**Exercise directions:**
From the entries that follow, reproduce exactly and only the lines from the line with "More of the" to the line with "### What does", endpoints included.

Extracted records
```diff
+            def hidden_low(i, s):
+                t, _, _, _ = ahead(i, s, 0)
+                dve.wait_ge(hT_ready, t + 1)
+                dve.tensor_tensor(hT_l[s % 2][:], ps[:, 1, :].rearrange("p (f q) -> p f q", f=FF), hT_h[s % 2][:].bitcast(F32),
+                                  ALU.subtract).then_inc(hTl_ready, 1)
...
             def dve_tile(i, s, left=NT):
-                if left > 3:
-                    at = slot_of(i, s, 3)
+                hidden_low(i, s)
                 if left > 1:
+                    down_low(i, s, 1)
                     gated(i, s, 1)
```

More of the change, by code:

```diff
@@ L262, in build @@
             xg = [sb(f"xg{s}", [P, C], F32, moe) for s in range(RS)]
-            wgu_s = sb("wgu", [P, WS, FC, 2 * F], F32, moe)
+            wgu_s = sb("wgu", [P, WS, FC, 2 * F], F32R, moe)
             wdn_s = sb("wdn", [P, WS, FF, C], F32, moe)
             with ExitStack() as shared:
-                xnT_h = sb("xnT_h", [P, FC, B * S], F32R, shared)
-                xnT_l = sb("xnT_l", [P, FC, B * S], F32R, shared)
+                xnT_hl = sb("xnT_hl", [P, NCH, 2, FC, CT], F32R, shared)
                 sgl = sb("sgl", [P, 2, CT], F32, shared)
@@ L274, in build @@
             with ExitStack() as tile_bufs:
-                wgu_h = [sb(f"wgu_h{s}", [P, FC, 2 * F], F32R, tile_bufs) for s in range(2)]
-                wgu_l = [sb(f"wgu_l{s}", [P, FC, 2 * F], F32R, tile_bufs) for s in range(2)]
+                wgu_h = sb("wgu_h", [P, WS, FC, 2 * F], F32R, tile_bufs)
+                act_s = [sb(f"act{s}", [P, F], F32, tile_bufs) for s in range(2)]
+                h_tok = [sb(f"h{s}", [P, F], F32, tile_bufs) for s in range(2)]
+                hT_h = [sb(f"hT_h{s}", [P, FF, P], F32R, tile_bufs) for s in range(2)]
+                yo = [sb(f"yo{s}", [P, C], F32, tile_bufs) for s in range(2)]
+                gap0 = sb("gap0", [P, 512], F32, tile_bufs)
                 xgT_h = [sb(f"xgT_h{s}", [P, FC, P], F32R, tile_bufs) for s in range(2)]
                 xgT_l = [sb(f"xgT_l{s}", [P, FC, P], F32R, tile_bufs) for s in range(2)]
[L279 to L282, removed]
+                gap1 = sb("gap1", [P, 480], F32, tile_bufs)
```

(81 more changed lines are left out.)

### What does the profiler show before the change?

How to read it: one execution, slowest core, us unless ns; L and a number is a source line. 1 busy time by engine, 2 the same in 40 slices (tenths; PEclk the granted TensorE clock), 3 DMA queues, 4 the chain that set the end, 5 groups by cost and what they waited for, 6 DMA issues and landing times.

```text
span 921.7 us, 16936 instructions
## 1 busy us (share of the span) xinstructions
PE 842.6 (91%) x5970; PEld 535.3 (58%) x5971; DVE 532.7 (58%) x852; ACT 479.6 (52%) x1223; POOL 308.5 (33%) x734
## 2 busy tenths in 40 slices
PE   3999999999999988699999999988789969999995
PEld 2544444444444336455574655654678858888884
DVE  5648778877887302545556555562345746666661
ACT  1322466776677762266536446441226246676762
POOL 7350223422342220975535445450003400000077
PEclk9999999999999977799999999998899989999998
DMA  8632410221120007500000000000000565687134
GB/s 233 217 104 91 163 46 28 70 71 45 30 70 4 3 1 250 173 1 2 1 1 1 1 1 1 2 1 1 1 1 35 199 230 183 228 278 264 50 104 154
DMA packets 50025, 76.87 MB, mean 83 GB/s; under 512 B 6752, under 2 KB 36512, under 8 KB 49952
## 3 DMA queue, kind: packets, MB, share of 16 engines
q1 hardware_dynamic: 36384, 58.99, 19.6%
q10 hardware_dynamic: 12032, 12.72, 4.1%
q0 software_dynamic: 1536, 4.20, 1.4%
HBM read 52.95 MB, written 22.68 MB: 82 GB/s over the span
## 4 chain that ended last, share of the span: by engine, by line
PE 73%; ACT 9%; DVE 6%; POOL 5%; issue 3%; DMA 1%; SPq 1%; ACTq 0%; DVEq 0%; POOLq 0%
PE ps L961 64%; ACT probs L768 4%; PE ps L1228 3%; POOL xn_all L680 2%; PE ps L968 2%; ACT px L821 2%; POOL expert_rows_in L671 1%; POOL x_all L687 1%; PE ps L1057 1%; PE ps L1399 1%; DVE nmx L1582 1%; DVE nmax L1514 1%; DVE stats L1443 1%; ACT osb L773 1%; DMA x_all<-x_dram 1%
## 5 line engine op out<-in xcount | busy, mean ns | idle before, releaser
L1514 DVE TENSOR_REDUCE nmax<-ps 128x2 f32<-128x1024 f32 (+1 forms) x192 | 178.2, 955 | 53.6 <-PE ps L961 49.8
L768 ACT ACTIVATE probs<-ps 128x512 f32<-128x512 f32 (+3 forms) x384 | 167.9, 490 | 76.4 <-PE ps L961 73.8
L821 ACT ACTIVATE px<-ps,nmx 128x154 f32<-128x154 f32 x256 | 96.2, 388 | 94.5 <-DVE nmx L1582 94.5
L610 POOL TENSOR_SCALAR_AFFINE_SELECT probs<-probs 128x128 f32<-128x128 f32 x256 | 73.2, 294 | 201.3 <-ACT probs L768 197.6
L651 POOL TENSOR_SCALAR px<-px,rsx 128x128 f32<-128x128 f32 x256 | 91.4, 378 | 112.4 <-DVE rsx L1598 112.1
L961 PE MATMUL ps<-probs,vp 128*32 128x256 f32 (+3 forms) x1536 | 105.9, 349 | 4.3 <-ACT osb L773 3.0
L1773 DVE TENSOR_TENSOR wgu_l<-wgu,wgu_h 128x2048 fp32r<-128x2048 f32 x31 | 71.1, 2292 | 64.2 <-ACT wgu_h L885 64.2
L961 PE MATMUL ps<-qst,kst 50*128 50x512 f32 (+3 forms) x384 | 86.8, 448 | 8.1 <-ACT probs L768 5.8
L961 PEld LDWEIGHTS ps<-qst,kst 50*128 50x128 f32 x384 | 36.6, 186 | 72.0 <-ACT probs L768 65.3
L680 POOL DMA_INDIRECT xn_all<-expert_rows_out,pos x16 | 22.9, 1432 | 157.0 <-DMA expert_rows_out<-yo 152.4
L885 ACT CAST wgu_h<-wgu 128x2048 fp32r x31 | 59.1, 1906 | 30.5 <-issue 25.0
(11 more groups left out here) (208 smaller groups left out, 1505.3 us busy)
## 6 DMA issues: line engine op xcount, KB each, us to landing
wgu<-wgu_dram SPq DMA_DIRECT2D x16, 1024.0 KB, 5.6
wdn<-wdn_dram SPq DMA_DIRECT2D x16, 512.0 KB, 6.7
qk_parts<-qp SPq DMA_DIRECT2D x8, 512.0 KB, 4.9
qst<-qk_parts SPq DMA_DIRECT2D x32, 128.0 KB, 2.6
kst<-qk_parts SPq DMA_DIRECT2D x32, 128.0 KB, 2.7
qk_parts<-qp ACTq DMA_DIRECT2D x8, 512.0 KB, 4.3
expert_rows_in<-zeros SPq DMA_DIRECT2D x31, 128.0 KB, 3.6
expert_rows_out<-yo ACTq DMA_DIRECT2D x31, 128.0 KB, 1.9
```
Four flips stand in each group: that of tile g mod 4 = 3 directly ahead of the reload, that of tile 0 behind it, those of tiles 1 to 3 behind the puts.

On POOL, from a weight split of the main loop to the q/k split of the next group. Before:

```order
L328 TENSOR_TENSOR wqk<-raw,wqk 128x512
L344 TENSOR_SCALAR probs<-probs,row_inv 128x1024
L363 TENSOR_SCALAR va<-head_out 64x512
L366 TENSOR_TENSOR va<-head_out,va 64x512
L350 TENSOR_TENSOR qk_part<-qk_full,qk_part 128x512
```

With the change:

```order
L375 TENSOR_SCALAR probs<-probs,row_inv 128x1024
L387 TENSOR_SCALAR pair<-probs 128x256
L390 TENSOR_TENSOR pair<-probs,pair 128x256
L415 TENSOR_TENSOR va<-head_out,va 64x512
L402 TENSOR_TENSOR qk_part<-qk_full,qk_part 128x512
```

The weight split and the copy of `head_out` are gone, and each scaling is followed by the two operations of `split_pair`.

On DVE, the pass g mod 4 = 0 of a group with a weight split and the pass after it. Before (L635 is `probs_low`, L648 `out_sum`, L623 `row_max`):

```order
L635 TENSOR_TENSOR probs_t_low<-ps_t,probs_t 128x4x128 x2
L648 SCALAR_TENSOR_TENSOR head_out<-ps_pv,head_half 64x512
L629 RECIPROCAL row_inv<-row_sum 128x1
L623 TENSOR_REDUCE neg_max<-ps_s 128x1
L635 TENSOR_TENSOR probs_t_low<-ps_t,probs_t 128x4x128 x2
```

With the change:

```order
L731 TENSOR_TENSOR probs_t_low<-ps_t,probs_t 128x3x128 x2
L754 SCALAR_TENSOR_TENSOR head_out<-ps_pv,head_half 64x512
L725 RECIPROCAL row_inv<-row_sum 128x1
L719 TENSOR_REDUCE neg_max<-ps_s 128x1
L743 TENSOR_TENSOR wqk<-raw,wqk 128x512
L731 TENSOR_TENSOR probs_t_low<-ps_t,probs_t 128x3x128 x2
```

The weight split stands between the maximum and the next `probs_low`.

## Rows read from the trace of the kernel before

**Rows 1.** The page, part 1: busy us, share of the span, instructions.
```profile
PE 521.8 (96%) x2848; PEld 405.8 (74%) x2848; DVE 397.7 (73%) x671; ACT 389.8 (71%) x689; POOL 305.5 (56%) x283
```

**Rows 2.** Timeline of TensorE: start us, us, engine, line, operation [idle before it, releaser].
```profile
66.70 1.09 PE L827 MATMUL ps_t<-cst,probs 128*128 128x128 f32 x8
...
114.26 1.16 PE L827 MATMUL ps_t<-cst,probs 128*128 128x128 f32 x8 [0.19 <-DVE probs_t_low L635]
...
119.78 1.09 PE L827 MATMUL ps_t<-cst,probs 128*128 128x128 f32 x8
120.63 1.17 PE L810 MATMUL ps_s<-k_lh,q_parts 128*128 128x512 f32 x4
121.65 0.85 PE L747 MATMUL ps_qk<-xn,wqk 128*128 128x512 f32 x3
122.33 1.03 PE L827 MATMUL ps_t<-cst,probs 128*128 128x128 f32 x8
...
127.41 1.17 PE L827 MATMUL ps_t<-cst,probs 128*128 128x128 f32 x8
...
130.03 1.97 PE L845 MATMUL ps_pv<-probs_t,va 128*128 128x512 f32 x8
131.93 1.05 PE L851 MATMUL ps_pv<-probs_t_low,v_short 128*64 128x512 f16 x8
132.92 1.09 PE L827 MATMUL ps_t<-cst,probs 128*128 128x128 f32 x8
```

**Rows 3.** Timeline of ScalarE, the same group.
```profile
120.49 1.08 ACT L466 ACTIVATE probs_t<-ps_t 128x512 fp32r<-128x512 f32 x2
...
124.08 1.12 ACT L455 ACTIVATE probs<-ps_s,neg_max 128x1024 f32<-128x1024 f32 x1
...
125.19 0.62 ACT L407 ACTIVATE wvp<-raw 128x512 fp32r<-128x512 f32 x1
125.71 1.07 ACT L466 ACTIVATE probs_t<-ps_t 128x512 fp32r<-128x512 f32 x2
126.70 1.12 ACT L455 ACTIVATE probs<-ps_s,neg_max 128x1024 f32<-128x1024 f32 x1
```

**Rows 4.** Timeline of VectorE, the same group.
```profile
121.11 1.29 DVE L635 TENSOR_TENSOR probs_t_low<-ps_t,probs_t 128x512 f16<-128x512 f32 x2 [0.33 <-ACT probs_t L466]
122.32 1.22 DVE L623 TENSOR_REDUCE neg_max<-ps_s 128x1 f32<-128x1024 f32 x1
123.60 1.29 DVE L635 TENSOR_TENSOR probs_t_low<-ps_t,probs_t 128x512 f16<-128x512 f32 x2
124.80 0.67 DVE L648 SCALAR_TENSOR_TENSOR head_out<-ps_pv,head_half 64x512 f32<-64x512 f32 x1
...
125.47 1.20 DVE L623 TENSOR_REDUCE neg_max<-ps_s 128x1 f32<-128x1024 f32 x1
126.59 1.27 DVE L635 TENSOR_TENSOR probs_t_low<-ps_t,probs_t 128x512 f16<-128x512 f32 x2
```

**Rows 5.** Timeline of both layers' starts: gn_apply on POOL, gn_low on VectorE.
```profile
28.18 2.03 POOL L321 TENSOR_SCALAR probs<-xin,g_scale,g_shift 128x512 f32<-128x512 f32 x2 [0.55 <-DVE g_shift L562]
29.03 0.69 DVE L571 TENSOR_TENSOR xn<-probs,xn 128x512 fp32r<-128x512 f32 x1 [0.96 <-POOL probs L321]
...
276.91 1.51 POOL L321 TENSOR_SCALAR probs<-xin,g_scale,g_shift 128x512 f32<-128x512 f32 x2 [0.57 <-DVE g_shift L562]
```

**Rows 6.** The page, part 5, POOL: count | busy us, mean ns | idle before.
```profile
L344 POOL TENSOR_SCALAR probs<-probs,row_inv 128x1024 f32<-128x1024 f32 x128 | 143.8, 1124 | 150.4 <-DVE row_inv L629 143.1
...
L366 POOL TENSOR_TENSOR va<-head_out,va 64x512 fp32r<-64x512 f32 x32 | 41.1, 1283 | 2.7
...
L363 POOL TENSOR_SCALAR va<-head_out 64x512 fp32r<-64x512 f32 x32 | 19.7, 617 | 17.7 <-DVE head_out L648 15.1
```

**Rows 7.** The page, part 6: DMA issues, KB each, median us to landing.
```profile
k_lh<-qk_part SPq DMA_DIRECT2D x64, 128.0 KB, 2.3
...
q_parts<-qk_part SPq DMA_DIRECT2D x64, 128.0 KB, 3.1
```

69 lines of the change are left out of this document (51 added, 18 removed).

**Result of the exercise:**
More of the change, by code:

```diff
@@ L262, in build @@
             xg = [sb(f"xg{s}", [P, C], F32, moe) for s in range(RS)]
-            wgu_s = sb("wgu", [P, WS, FC, 2 * F], F32, moe)
+            wgu_s = sb("wgu", [P, WS, FC, 2 * F], F32R, moe)
             wdn_s = sb("wdn", [P, WS, FF, C], F32, moe)
             with ExitStack() as shared:
-                xnT_h = sb("xnT_h", [P, FC, B * S], F32R, shared)
-                xnT_l = sb("xnT_l", [P, FC, B * S], F32R, shared)
+                xnT_hl = sb("xnT_hl", [P, NCH, 2, FC, CT], F32R, shared)
                 sgl = sb("sgl", [P, 2, CT], F32, shared)
@@ L274, in build @@
             with ExitStack() as tile_bufs:
-                wgu_h = [sb(f"wgu_h{s}", [P, FC, 2 * F], F32R, tile_bufs) for s in range(2)]
-                wgu_l = [sb(f"wgu_l{s}", [P, FC, 2 * F], F32R, tile_bufs) for s in range(2)]
+                wgu_h = sb("wgu_h", [P, WS, FC, 2 * F], F32R, tile_bufs)
+                act_s = [sb(f"act{s}", [P, F], F32, tile_bufs) for s in range(2)]
+                h_tok = [sb(f"h{s}", [P, F], F32, tile_bufs) for s in range(2)]
+                hT_h = [sb(f"hT_h{s}", [P, FF, P], F32R, tile_bufs) for s in range(2)]
+                yo = [sb(f"yo{s}", [P, C], F32, tile_bufs) for s in range(2)]
+                gap0 = sb("gap0", [P, 512], F32, tile_bufs)
                 xgT_h = [sb(f"xgT_h{s}", [P, FC, P], F32R, tile_bufs) for s in range(2)]
                 xgT_l = [sb(f"xgT_l{s}", [P, FC, P], F32R, tile_bufs) for s in range(2)]
[L279 to L282, removed]
+                gap1 = sb("gap1", [P, 480], F32, tile_bufs)
```

(81 more changed lines are left out.)

### What does the profiler show before the change?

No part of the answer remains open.